Netbooks still exist in the form of... netbooks. The Lenovo Ideapad 100S or the HP Stream 11 spring to mind as examples of this format. The specs tend to be 11" screen, 2GB RAM & 32GB SSD & full Windows 10. I've had a few different varieties of this sort of thing, and they do a reasonable job even though I'm not a big fan of Windows 10.
Spec wise it has an old Atom (overclocked to 2GHz), a 11.6" screen and a Nvidia ION, HDMI output, can decode H264 in hardware without problem, has 3GB of RAM, ethernet, wifi abgn, bluetooth, 3 USB, etc.
I run Mint 17.3 Xfce on it, it works well, I still use it to debug some code in car application written on AVR ATMEGA, it can compile a 32K project in a few seconds, transfer it via USBasp, serial console via a CP2102, etc. I am using it mainly for this as my other laptop is 17" and too big.
The bottleneck is the CPU so browsing some big sites like facebook or reddit+res it is slow. I also installed Win10 on a partition to try it, it works fine!
You can buy one for ~$70 on eBay. To replace it I would need a $300 chromebook and manage to install linux on it, but would miss some keys maybe?
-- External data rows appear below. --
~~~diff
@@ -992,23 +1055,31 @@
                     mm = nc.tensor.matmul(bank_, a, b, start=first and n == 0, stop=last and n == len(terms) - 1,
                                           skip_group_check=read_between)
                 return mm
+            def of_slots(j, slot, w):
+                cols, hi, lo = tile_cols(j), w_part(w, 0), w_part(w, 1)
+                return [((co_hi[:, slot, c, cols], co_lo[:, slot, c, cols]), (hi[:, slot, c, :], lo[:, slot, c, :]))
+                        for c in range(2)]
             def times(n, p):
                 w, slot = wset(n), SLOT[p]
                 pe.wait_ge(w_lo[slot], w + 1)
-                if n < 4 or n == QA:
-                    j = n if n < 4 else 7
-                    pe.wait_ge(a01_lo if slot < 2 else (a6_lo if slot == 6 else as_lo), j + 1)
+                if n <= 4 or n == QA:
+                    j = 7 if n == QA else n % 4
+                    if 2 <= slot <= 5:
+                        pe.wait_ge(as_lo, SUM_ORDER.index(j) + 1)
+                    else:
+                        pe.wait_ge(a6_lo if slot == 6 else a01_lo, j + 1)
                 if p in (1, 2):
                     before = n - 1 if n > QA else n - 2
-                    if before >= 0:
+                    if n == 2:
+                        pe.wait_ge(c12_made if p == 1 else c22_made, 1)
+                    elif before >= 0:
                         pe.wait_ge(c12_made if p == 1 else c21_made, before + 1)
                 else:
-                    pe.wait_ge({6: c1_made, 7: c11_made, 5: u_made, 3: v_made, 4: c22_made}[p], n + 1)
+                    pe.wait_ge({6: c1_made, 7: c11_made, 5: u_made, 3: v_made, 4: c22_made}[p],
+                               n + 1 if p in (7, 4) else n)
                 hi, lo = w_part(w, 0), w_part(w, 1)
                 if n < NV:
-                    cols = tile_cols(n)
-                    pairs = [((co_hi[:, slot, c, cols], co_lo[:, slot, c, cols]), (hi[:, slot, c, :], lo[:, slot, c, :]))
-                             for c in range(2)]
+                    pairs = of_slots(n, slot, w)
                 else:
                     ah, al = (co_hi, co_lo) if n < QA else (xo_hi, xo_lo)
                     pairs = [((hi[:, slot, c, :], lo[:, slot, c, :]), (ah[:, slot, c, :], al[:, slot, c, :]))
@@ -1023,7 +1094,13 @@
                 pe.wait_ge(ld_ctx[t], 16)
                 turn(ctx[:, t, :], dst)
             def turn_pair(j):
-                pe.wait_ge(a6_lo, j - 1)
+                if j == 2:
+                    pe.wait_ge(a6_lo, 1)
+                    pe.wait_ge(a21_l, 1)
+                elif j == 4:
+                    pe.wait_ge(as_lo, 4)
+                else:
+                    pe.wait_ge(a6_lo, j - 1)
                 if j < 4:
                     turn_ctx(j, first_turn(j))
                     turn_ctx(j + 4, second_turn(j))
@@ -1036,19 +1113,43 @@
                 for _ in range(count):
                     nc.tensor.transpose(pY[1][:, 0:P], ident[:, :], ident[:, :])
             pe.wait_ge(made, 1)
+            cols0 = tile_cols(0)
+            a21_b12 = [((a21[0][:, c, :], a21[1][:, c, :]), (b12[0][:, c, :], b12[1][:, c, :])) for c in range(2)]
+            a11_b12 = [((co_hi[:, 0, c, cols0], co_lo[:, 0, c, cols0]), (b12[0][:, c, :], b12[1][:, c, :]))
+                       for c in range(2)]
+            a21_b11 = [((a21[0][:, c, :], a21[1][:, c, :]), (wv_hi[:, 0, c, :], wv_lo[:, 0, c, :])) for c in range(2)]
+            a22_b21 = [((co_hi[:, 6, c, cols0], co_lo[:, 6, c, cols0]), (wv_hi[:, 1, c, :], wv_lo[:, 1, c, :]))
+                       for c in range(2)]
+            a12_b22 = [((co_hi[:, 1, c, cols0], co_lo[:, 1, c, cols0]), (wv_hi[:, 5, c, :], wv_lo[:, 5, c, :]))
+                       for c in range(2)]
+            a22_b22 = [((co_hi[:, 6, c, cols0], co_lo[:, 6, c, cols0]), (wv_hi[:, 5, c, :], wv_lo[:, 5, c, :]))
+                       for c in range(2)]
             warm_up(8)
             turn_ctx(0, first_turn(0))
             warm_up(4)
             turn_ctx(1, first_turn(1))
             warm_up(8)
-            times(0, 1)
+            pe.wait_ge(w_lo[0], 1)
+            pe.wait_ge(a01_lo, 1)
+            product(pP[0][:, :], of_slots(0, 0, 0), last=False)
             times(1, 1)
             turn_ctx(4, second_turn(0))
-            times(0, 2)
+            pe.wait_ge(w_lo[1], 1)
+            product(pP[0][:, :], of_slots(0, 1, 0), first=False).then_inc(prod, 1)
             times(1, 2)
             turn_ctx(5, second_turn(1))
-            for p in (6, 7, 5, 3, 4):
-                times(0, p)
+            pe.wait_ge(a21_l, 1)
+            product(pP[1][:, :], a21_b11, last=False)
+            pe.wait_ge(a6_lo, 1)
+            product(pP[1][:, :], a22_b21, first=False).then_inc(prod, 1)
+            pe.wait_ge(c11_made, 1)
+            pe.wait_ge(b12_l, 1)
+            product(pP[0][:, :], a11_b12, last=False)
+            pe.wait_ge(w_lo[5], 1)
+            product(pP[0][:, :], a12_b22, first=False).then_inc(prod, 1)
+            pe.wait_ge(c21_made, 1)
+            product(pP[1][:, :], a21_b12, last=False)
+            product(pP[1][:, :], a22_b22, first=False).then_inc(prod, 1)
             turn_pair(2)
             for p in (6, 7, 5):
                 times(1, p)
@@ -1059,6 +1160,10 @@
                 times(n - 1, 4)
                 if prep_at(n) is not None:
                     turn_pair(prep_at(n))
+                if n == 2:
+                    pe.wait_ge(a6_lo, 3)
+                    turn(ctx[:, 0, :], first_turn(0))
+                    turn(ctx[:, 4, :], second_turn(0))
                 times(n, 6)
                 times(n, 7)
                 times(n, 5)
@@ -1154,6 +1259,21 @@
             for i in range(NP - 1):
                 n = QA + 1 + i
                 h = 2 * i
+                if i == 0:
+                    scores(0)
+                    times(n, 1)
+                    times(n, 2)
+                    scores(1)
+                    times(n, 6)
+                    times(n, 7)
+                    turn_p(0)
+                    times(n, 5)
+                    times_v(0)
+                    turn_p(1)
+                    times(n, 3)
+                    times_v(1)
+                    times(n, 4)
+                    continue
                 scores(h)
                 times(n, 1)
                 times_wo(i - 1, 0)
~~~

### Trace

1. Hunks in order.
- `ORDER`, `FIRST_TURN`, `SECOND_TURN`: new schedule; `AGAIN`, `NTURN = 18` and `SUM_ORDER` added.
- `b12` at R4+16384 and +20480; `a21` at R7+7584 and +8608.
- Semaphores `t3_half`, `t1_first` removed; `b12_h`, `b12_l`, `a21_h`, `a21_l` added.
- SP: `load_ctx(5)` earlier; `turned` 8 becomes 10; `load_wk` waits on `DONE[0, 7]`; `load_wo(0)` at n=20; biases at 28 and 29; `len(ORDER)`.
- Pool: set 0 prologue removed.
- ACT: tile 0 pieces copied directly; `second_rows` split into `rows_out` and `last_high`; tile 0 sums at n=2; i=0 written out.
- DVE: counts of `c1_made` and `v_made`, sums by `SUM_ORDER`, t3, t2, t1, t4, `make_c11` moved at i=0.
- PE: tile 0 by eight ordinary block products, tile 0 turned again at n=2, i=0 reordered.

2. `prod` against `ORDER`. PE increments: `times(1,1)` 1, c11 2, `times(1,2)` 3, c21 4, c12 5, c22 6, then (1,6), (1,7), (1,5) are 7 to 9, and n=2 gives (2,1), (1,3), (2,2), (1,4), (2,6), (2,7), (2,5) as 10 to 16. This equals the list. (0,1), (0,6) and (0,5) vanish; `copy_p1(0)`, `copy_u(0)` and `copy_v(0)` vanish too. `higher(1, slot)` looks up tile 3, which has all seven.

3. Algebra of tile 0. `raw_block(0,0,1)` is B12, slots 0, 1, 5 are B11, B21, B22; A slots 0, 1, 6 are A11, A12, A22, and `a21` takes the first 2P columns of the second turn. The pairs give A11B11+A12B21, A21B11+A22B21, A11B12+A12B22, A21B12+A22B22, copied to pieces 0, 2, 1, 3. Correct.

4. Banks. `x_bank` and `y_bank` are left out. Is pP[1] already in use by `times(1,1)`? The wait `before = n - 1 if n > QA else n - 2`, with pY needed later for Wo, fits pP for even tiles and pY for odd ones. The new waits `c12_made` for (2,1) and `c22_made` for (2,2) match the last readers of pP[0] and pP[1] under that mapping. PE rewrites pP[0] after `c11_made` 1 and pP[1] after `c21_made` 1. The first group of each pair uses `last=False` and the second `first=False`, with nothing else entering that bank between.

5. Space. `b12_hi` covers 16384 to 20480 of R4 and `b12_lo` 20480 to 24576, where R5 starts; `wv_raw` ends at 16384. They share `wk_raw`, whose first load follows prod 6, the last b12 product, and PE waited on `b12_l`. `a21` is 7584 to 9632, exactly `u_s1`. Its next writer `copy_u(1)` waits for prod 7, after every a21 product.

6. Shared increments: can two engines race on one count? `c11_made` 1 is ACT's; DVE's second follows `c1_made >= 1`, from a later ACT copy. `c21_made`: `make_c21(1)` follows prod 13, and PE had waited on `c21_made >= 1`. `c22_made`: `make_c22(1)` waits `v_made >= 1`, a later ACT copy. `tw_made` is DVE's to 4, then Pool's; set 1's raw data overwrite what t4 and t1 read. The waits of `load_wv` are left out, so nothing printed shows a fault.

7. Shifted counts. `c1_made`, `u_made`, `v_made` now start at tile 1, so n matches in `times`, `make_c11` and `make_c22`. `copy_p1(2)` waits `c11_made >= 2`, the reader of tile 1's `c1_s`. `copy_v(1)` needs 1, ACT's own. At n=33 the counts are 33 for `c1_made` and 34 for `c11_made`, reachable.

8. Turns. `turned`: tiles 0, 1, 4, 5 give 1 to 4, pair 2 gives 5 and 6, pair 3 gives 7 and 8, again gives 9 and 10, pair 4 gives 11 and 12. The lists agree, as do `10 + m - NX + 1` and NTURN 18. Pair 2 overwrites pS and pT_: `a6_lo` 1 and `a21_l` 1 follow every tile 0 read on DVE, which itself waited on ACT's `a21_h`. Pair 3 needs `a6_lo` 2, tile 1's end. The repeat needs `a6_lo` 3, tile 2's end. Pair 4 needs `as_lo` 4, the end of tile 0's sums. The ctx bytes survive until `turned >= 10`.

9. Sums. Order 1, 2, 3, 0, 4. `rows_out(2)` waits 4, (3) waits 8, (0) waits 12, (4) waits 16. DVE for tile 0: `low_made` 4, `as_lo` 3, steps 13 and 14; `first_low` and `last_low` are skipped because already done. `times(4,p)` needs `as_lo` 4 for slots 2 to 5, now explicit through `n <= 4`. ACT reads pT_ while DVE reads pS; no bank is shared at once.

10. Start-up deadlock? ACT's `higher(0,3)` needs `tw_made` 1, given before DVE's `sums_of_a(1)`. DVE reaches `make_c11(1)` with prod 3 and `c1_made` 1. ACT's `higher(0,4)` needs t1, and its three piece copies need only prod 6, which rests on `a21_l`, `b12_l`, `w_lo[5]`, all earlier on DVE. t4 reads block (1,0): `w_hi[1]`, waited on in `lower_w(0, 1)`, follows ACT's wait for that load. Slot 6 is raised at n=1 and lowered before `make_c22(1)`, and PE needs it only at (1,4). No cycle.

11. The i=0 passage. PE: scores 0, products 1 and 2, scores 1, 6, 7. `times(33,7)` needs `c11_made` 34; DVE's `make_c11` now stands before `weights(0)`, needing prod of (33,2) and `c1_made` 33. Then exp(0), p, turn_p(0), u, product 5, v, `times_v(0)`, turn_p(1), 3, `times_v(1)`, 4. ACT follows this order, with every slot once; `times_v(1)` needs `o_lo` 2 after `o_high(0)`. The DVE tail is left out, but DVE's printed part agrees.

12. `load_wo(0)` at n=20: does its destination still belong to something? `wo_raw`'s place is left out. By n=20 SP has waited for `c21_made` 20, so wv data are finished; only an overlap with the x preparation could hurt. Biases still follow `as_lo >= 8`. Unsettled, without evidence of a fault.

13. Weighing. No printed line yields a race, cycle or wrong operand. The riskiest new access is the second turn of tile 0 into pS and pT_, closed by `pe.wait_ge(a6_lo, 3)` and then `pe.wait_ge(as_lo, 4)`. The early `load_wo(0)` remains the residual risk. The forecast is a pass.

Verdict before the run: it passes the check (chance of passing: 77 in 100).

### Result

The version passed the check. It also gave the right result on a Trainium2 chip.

"Science will win because it works." - Stephen Hawking
It was the market that replaced Linux with Windows, but there was also some aspect of conspiracy. Microsoft couldn't charge the full license cost of Windows for a machine as cheap as a netbook without driving up the price significantly (and making the Linux versions a lot cheaper) so they offered Windows XP for netbooks, but with a bunch of caps on the maximum spec that it would support to avoid cannibalising the rest of the laptop market. This effectively capped the maximum specs for netbooks.